One thing HPUSA needs to consider is the impact UH’s pharmacy will have on its rebates. The regulations governing 340B clearly state that 340B discounts cannot be offered on prescriptions covered by fee-for-service Medicaid plans (this is also being increasingly applied to managed Medicaid programs, too). This is because manufacturers are providing rebates to the Medicaid plans, and offering a 340B price on those prescriptions would result in a duplicate discount. However, the regulations don’t say anything about prescriptions covered by commercial health plans. Common sense would dictate that prescriptions receiving 340B discounts should be excluded from commercial rebates, but in practice this is not always done. It is possible that manufacturers will start to identify these 340B prescriptions and remove them from rebate payments. HPUSA must consider this possibility in its financial calculations, and ensure that the improved reimbursement rates for UH’s pharmacy will cover the potential of rebate reductions.

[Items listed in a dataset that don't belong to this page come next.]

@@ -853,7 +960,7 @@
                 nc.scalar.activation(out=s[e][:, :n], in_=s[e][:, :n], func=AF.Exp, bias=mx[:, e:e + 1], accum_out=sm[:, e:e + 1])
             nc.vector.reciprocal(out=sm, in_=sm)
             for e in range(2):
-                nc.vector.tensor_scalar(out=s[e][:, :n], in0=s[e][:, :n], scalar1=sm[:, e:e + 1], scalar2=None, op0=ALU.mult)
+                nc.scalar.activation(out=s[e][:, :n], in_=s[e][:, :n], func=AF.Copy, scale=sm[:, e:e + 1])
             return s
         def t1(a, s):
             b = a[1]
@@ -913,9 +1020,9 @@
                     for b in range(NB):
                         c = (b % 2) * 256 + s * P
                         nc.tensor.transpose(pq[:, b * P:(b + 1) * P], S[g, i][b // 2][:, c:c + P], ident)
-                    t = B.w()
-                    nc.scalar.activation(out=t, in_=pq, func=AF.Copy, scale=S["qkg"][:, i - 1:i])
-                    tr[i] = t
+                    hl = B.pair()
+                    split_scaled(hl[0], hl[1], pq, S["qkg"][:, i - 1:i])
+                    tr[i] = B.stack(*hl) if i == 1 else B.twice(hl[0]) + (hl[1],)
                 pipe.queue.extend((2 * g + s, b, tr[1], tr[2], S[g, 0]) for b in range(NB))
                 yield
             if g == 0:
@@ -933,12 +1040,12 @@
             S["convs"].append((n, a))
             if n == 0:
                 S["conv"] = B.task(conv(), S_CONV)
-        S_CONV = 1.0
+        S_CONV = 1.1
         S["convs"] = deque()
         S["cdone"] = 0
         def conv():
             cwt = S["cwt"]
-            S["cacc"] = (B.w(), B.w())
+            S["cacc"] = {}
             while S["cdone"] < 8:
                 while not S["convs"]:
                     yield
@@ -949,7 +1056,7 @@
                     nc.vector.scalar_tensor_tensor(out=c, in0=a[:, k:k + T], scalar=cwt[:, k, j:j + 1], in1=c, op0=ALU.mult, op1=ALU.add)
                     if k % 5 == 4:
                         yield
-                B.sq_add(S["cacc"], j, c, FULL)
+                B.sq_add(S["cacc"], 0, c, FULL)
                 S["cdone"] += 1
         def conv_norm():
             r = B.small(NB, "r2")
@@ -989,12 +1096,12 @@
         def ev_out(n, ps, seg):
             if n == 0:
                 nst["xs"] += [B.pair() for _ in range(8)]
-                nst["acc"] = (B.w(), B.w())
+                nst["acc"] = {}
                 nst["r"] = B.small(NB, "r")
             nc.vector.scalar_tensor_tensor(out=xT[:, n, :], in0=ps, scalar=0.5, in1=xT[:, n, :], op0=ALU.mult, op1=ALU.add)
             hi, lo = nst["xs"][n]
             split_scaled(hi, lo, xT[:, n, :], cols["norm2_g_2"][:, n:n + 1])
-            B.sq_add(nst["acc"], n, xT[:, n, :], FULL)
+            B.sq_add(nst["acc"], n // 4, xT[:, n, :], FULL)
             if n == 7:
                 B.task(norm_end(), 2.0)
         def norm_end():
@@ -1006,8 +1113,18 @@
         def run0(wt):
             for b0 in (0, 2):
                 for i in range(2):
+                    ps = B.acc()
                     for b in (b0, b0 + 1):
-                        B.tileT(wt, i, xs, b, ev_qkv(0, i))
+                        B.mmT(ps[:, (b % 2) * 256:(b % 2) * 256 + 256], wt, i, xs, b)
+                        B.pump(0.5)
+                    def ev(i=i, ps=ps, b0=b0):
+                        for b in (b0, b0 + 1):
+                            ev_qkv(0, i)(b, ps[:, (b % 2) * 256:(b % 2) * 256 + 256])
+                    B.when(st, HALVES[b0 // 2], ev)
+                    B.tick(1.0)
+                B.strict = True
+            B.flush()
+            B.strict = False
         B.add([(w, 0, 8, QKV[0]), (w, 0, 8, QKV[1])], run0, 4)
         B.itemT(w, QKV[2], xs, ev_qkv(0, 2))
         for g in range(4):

In summary, there are many reasons why health plans and hospitals and clinics can and should be working together. Both sides share the same goal: Optimal care for their shared members and patients. Hospitals can use their purchasing power to leverage network access with health plans, which enhances the level of medication-related care they can provide and produces additional 340B-related savings that can be used to expand and extend care. Health plans can gain some cost reductions on specialty medications and obtain access to new targeted clinical programs for members receiving high-cost, high-risk medications. As long as both groups are committed to the patient, there’s no reason why these partnerships shouldn’t be beneficial for all concerned.